First described in 1985, diffuse sclerosing papillary carcinoma of the thyroid (DSPC) is a rare variant malignancy, recently reported to account for 0.8% of papillary thyroid carcinomas.1,2
Patients present with a diffuse goitre and are mostly clinically euthyroid, but can also be hypothyroid or hyperthyroid. It occurs most frequently in young females and may be mistaken clinically for benign disease particularly thyroiditis.3–5
Most patients have lymph node metastases at the time of diagnosis and lung metastases are common.3
Cerebral metastases have also been reported.6
The presence of several pathological characteristics is diagnostic: diffuse firm enlargement of the thyroid gland, scattered islands of papillary carcinoma, extensive lymphatic permeation and lymphocytic infiltration, squamous metaplasia, sclerosis and numerous psammoma bodies.7
Detection of abundant psammoma bodies on ultrasonography may provide pre-operative evidence of DSPC.4
This could facilitate improved surgical planning for a technically challenging thyroidectomy.
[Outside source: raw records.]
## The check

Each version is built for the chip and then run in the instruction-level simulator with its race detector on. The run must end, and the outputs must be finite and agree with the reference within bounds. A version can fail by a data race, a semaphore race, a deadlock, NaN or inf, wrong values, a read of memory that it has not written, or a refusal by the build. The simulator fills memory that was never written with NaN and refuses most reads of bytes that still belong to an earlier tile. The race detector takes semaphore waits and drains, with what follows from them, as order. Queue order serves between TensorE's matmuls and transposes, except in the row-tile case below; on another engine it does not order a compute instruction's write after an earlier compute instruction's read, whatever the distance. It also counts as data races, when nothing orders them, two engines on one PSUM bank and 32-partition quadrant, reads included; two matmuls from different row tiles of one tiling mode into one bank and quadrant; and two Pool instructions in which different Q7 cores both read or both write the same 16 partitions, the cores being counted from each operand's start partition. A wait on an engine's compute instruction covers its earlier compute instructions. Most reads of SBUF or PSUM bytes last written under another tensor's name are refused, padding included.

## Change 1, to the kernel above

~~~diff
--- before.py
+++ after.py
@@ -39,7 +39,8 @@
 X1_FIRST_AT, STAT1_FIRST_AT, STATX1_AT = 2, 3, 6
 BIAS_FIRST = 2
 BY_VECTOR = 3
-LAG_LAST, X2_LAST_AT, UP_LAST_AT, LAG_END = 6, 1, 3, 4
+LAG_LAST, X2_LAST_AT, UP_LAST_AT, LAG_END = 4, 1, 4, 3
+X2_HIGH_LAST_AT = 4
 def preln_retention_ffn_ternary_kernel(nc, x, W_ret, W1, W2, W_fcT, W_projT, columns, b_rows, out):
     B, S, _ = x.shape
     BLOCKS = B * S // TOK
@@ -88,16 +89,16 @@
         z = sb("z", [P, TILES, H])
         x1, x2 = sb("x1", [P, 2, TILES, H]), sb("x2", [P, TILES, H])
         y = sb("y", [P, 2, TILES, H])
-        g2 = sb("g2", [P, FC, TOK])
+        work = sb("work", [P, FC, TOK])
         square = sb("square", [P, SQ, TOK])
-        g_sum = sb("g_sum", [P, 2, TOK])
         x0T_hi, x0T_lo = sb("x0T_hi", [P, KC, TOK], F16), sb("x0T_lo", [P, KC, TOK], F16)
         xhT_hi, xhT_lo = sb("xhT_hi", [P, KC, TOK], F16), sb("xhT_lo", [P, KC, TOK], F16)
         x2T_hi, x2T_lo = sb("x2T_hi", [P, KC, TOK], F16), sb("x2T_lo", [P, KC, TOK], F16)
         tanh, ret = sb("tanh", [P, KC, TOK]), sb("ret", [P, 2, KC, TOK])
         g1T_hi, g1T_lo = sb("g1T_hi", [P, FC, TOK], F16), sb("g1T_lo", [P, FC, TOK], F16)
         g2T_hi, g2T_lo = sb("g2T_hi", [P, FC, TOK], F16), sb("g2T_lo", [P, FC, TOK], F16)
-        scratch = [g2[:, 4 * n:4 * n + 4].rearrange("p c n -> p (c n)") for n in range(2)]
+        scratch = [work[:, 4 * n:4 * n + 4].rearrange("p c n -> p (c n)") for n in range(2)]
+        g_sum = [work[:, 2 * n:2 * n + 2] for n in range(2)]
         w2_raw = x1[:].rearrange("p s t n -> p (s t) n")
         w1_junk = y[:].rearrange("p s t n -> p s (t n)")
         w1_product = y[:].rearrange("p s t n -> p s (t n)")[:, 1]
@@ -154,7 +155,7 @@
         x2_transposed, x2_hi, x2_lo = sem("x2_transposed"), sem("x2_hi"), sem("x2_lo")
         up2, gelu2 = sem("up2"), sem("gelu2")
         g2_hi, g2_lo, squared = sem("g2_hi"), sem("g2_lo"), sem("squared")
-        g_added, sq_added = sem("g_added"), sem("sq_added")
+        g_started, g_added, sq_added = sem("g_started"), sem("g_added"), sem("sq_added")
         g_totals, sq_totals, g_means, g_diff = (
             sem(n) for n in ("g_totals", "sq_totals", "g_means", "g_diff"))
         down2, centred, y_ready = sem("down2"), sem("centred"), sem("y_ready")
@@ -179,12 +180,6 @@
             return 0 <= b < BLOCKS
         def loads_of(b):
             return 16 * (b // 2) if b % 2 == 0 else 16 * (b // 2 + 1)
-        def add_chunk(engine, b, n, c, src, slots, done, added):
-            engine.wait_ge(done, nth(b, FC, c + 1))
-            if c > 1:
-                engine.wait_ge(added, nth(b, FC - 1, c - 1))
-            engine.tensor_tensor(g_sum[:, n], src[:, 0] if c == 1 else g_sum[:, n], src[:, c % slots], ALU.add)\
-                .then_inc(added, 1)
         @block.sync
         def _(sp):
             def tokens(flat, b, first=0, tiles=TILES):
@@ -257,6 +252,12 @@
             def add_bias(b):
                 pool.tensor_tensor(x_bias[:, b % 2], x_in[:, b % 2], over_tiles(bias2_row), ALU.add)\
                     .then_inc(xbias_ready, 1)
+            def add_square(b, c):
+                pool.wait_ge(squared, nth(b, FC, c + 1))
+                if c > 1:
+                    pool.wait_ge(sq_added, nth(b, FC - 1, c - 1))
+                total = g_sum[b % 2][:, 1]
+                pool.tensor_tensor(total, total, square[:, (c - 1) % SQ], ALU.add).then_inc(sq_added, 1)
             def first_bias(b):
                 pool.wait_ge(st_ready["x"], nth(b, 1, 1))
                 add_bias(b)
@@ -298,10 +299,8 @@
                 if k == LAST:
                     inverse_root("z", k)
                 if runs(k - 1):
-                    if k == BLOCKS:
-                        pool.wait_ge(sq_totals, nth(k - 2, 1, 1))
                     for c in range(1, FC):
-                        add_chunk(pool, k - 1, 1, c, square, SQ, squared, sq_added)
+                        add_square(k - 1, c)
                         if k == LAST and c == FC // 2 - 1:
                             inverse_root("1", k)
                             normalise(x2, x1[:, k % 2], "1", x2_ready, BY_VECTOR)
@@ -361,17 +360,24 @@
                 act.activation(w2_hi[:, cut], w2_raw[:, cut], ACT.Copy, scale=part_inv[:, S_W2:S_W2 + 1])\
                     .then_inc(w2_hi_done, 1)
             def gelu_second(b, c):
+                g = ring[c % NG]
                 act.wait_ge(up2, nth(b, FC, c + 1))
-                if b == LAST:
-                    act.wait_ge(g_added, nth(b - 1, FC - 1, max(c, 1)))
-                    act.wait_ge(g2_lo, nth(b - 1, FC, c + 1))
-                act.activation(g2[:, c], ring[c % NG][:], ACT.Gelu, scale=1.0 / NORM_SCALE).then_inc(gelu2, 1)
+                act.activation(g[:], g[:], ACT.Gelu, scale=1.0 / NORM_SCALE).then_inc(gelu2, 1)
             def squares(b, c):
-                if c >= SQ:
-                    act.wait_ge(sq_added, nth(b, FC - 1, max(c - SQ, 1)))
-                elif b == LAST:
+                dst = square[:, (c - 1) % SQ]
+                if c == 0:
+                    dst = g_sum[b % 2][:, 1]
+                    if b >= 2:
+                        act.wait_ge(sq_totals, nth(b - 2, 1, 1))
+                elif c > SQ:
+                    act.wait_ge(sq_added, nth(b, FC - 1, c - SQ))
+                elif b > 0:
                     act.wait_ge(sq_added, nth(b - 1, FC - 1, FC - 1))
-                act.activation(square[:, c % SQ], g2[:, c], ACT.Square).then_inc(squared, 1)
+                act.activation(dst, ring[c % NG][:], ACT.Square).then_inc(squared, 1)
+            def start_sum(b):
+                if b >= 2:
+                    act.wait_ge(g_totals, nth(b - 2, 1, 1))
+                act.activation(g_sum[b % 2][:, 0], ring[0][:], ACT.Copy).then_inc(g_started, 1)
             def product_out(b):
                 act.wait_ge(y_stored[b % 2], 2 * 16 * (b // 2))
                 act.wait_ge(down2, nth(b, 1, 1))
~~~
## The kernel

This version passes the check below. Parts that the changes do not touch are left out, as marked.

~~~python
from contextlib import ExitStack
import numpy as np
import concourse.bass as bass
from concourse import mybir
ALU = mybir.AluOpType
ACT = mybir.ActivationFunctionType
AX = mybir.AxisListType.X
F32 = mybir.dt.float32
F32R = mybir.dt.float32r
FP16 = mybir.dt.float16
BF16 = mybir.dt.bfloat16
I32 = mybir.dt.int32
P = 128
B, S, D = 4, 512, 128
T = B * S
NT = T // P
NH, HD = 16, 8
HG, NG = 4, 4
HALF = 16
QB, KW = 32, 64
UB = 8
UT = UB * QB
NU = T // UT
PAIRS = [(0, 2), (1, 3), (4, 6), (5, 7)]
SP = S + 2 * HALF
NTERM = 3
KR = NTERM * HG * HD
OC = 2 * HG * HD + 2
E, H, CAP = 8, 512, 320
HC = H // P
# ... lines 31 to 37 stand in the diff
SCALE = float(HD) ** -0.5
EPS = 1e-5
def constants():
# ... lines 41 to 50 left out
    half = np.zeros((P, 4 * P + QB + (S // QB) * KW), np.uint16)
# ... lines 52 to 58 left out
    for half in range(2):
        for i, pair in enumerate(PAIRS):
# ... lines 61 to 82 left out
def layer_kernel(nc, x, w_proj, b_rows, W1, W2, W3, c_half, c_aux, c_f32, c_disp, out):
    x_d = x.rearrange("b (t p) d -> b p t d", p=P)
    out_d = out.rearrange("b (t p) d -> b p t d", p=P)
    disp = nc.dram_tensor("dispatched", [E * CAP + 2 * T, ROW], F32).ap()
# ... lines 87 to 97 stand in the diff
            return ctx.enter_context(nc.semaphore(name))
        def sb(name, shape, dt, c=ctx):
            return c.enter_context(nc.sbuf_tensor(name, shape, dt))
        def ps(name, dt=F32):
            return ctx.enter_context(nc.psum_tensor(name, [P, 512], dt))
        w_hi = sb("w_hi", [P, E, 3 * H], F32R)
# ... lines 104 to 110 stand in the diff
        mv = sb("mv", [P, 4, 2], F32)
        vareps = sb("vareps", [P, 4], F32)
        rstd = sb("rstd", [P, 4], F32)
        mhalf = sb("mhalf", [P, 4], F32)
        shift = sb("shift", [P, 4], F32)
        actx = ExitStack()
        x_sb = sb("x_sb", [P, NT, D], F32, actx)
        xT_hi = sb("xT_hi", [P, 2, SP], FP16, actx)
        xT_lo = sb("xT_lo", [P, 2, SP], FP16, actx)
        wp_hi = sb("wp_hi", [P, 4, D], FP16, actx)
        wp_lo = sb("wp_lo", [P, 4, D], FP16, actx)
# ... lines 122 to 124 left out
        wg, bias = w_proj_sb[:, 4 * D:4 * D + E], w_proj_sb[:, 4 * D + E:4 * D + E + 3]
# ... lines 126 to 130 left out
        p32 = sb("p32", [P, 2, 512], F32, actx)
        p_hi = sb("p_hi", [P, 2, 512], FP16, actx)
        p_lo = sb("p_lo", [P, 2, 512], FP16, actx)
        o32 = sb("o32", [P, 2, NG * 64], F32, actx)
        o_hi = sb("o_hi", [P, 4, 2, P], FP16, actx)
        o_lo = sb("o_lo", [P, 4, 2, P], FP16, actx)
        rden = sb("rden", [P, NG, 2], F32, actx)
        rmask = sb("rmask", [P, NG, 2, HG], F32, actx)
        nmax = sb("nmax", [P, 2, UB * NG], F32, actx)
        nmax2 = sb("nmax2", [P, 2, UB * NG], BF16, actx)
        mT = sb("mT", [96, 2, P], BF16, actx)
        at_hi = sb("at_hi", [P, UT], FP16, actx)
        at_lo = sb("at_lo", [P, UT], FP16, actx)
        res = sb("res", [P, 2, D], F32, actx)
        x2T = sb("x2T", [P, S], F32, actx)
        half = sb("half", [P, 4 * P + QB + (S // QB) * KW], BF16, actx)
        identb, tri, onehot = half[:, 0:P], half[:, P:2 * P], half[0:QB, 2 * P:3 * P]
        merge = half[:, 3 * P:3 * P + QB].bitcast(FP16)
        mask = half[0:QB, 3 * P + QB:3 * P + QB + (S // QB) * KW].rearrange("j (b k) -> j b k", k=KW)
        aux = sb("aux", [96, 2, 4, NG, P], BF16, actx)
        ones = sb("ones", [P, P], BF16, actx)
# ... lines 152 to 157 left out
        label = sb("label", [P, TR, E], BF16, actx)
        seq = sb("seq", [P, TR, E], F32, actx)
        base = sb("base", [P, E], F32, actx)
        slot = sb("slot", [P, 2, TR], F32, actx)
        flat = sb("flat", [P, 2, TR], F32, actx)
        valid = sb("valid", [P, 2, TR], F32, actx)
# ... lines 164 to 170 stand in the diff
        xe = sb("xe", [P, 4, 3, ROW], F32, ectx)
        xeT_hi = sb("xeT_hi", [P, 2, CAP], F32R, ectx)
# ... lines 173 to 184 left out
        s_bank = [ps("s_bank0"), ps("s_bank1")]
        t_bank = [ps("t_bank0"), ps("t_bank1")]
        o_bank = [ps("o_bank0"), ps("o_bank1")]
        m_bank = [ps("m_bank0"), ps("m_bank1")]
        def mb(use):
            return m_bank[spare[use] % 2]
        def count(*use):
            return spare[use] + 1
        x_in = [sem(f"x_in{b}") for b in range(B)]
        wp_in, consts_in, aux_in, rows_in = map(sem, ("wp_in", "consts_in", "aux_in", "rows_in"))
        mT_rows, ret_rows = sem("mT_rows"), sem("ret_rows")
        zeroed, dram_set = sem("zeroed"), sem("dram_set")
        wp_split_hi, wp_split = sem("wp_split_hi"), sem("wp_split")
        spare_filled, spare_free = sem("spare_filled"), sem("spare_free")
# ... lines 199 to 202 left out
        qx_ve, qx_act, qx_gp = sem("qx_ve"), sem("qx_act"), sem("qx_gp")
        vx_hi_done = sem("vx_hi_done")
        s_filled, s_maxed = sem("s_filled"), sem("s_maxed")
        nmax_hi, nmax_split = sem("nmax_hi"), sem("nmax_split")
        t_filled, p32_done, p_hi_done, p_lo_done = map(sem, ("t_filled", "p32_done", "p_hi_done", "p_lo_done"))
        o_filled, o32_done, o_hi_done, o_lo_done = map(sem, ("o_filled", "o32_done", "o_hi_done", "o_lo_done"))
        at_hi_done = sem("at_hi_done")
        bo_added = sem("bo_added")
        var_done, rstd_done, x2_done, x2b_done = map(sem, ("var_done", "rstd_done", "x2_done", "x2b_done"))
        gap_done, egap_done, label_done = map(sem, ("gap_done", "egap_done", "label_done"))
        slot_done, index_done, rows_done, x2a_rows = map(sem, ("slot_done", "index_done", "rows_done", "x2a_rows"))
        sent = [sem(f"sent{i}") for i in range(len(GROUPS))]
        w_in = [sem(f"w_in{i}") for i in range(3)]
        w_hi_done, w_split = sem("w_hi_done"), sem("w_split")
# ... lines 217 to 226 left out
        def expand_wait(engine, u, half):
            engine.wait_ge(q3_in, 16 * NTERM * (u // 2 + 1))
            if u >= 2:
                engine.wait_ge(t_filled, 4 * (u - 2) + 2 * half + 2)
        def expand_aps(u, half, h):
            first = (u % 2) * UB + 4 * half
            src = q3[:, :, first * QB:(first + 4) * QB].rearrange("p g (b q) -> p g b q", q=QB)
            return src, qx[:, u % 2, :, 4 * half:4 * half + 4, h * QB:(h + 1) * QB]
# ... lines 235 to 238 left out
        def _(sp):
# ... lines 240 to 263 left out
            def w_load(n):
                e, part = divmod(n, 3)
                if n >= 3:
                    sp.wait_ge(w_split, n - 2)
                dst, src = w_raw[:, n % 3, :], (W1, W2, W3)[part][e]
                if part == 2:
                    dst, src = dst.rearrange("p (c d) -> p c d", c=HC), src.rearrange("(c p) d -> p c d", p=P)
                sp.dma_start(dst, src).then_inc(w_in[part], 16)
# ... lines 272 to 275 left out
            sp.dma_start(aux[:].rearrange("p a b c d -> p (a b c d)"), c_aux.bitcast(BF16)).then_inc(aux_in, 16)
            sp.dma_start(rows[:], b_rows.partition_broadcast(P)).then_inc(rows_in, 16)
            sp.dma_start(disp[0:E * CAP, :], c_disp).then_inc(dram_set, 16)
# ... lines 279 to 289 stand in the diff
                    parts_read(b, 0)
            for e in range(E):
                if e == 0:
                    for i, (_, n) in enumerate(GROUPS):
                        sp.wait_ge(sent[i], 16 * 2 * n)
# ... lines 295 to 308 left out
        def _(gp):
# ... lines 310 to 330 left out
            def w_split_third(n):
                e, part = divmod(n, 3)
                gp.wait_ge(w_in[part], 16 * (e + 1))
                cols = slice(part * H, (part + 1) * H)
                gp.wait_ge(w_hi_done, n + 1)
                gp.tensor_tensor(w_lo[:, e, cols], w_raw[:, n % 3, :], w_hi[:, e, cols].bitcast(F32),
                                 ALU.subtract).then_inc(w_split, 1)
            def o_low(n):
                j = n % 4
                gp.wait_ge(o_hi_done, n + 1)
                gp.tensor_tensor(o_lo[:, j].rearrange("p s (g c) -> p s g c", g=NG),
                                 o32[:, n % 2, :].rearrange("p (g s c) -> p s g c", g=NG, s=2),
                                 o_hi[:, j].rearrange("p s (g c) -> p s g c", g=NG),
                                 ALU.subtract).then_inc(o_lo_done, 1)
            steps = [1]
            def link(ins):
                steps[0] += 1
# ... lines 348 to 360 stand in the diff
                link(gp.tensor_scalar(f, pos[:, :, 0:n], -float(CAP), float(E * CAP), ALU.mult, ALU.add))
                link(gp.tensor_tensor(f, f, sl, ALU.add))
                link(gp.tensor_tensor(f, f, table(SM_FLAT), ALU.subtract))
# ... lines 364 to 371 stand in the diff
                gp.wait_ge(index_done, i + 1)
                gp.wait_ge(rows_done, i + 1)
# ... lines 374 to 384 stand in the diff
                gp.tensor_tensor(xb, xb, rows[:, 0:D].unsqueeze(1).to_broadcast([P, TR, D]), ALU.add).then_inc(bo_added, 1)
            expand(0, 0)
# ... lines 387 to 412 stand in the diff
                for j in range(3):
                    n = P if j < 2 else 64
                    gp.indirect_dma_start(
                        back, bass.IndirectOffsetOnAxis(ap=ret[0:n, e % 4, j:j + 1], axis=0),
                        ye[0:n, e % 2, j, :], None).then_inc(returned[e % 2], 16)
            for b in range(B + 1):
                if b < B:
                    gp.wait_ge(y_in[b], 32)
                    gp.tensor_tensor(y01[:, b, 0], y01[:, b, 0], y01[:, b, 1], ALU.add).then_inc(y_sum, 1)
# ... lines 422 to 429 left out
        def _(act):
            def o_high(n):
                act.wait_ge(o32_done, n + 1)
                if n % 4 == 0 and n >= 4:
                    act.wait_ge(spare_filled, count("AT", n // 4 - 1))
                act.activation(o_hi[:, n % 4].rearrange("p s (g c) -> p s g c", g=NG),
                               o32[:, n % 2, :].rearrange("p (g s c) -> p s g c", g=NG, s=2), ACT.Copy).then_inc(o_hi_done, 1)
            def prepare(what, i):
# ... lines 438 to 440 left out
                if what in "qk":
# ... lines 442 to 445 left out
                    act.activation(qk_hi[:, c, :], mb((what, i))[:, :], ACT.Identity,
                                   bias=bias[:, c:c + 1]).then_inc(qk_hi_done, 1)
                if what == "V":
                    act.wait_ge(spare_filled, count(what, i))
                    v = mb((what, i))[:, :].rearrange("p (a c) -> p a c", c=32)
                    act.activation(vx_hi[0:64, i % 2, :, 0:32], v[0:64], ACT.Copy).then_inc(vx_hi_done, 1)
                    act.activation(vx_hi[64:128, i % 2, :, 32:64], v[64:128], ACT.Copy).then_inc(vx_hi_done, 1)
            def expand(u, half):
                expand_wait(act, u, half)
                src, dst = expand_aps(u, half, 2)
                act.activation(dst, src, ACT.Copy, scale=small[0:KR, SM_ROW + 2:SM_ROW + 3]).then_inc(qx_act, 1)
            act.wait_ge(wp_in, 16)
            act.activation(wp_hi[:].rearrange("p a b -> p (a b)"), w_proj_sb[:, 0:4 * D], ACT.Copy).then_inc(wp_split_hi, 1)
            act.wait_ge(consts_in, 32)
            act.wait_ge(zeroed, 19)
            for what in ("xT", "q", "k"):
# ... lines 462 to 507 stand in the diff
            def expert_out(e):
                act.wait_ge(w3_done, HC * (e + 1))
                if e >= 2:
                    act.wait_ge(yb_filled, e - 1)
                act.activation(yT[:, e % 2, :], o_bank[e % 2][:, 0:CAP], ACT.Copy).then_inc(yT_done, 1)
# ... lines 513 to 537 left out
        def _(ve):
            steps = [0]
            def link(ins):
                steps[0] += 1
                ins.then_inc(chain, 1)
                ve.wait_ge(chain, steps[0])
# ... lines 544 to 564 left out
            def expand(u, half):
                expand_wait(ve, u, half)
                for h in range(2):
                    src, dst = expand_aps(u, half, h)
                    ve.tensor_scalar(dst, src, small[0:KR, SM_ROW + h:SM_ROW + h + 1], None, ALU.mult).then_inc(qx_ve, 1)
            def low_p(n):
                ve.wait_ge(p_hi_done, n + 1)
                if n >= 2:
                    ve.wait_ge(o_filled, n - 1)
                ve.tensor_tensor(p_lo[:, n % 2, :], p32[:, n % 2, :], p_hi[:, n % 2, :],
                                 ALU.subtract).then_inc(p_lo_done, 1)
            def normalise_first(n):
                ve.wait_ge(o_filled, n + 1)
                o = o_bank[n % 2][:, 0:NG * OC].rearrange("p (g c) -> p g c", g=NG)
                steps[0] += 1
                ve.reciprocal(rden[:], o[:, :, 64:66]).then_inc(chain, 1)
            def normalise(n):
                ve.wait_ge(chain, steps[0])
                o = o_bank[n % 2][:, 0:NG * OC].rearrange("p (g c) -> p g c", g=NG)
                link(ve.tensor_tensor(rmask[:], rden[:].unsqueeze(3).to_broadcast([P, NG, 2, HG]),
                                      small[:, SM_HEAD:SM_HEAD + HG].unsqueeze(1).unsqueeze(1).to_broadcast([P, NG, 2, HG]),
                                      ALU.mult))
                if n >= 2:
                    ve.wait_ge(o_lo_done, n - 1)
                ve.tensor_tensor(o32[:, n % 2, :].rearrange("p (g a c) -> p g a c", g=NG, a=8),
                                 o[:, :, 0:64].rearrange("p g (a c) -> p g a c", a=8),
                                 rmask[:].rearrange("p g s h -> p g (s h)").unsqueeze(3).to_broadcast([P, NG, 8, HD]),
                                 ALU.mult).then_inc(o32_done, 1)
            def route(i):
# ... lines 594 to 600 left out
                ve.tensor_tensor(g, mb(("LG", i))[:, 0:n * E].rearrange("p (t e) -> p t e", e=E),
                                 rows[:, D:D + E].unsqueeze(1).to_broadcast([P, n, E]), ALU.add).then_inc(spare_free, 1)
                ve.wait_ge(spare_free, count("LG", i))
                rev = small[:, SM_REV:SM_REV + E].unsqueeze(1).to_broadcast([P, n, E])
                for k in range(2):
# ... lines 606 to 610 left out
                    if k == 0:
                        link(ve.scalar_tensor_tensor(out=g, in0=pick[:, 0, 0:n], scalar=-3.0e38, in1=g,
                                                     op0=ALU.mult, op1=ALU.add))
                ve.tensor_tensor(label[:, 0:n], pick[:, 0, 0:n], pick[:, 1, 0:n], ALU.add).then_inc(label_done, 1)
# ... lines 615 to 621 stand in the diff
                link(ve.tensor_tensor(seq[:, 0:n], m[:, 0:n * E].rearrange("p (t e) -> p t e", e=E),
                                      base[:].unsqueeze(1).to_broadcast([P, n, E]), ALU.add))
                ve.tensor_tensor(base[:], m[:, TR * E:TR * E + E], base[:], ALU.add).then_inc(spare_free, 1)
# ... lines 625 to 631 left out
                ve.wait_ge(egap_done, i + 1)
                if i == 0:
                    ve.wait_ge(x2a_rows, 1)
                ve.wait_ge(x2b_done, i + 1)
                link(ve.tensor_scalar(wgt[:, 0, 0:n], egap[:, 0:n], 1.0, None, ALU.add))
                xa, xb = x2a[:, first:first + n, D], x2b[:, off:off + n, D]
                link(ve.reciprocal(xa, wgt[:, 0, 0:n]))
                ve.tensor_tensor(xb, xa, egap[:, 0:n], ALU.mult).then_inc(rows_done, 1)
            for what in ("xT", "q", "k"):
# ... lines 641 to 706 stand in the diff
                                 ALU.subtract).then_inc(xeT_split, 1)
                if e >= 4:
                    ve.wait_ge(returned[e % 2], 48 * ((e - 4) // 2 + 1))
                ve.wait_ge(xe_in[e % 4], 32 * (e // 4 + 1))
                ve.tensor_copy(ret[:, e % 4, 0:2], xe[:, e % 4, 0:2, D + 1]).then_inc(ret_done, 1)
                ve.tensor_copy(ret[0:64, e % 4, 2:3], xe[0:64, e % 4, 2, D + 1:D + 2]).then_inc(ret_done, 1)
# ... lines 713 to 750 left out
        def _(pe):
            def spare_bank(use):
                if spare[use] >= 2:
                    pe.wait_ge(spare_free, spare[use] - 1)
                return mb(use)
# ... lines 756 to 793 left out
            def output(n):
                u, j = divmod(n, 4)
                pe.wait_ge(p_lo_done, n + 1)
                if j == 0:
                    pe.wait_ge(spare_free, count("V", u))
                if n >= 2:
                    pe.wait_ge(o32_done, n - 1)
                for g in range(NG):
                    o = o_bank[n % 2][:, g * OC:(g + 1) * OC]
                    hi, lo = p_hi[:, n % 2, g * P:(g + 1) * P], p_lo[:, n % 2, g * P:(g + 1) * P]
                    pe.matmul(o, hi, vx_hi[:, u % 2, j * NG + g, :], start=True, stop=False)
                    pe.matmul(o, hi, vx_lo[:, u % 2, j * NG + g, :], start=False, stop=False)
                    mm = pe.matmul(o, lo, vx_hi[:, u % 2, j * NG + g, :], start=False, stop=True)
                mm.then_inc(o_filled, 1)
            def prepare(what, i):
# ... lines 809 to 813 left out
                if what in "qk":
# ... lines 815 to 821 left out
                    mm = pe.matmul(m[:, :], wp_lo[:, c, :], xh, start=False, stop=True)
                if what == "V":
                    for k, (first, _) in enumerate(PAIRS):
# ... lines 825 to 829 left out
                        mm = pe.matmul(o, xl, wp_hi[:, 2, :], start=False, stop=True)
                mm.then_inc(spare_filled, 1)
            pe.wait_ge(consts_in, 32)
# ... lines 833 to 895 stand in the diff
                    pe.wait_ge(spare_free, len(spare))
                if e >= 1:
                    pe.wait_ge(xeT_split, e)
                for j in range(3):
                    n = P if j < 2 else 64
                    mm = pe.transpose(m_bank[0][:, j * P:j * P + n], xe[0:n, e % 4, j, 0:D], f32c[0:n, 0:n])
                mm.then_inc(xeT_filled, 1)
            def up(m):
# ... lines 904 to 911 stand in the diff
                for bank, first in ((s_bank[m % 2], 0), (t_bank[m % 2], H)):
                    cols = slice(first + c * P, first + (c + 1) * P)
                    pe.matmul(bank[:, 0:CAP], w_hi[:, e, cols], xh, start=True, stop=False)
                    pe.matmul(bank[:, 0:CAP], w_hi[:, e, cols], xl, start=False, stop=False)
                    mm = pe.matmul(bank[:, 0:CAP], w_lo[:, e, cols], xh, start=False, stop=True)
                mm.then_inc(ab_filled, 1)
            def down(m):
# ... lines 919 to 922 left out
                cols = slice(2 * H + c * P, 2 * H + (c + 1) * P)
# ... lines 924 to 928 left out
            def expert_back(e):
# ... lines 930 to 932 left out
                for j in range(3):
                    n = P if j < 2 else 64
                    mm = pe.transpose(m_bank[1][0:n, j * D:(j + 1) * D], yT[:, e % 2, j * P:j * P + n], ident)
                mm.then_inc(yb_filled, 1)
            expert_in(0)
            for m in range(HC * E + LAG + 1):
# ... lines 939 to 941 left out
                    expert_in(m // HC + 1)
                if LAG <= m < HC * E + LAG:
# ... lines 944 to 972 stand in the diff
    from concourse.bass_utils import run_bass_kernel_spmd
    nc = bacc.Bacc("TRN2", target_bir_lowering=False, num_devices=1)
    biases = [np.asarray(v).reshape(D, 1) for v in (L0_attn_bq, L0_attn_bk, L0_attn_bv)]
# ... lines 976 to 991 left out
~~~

Early studies suggested that DSPC had a poorer prognosis than classical papillary carcinoma due to its aggressive nature with frequent lymph node and distant metastases at the time of presentation. It had also been reported that eradication required a more aggressive therapeutic approach.3
However, more recent studies suggest that DSPC patients have a similar prognosis and that the treatment should be that for classical papillary thyroid carcinoma i.e. radical surgery, radio-iodine ablation and/or external radiotherapy.2,8
There are potential pitfalls which may delay the diagnosis of DSPC. In this case, the clinical presentation, biochemical, serological and initial radiological findings were all indicative of benign pathology. FNA indicated malignancy leading to surgery demonstrating its importance in the diagnosis of DSPC. As metastases are frequently present it is therefore important to consider this rare malignancy when investigating a goitre in a young patient.